とすることで、それぞれのトークンの次数分布がべき分布モデルか指数分布モデルかどちらに近似しているかをグラフで見ることができます。tokenpathの指定に注意してください。

このグラフは次数分布とそれに対応するアドレスの数の両対数分布をとったものになります。べき分布モデルは両対数をとったグラフだと直線になるという特徴を持っています。赤線がべき分布、緑線が指数分布のモデルであり、今回は青い点が赤線、べき分布のモデルに近似していると思われます。

尤度比検定を行う

上ではグラフを通して視覚的にどちらに近似しているかを確認しましたが、同じpowerlawモジュールを使うと、どちらのモデルが次数分布に当てはまりがいいかを数値で示してくれます。というか実はさっきのグラフを出力した段階でターミナルに数値が出ているはずです。

(6.433091394715271, 1.2503441564129088e-10)

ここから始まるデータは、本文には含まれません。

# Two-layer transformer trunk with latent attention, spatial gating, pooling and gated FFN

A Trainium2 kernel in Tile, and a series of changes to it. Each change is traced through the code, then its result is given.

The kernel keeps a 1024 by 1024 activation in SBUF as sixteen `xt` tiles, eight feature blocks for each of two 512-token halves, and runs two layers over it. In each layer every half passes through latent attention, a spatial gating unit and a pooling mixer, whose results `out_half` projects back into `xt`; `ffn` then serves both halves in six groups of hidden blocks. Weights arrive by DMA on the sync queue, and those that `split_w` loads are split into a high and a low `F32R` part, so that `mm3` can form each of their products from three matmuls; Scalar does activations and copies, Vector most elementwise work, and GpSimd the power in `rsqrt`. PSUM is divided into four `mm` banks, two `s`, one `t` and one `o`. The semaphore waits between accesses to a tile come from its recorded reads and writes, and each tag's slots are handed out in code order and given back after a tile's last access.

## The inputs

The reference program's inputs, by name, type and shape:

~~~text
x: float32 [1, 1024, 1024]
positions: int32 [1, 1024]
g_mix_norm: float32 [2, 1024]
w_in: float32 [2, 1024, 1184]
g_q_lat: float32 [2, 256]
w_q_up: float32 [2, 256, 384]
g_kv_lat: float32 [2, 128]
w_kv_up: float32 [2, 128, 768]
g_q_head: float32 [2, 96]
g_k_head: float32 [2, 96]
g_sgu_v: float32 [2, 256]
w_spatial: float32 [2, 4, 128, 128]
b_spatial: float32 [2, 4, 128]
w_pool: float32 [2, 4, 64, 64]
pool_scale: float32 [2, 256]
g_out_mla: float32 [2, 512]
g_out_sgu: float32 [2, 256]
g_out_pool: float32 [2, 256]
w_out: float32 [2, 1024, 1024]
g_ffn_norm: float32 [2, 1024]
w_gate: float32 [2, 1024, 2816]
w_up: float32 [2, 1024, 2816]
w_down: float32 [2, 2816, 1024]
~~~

こんな値が図をプロットした際に一緒に出ていないでしょうか?
この左の値が尤度比検定の検定値で、右がその検定のp値になります。
簡単に言うと、

・左の値が正の数であれば今回出力した次数分布は指数分布よりもべき分布に近似する

・右の値が小さければ小さいほどこの結果が尤もらしい

と言うことを示します。
左の値が大きければ大きいほど、比較的べき分布の特徴を持ち、スケールフリー性を持つ。つまり自然現象や社会現象と同じ一つの特徴を持つと言えます。

まとめ

少し込み入った内容になってしまいました。
今回は誰かの意思によって管理されることなく、自発的、創発的に発生するネットワークは複雑ネットワークになっているという仮説のもと、現在発行されているERC20トークンの取引ネットワークが複雑ネットワークと同様のスケールフリー性を持ちうるのかを見てきました。
きっかけとして、スケールフリー性だけに注目しましたが、他にもスモールワールド性、クラスター性などが複雑ネットワークの特徴としても挙げられます。
この記事を読まれた皆さんも、自分が所有しているトークンの取引ネットワークは分散性を持っているのかどうか、調べてみることで、そのプロトコルが生き残るのか、ちゃんとブロックチェーンの上で行うサービスとしての意義があるのかを考えることができると思います。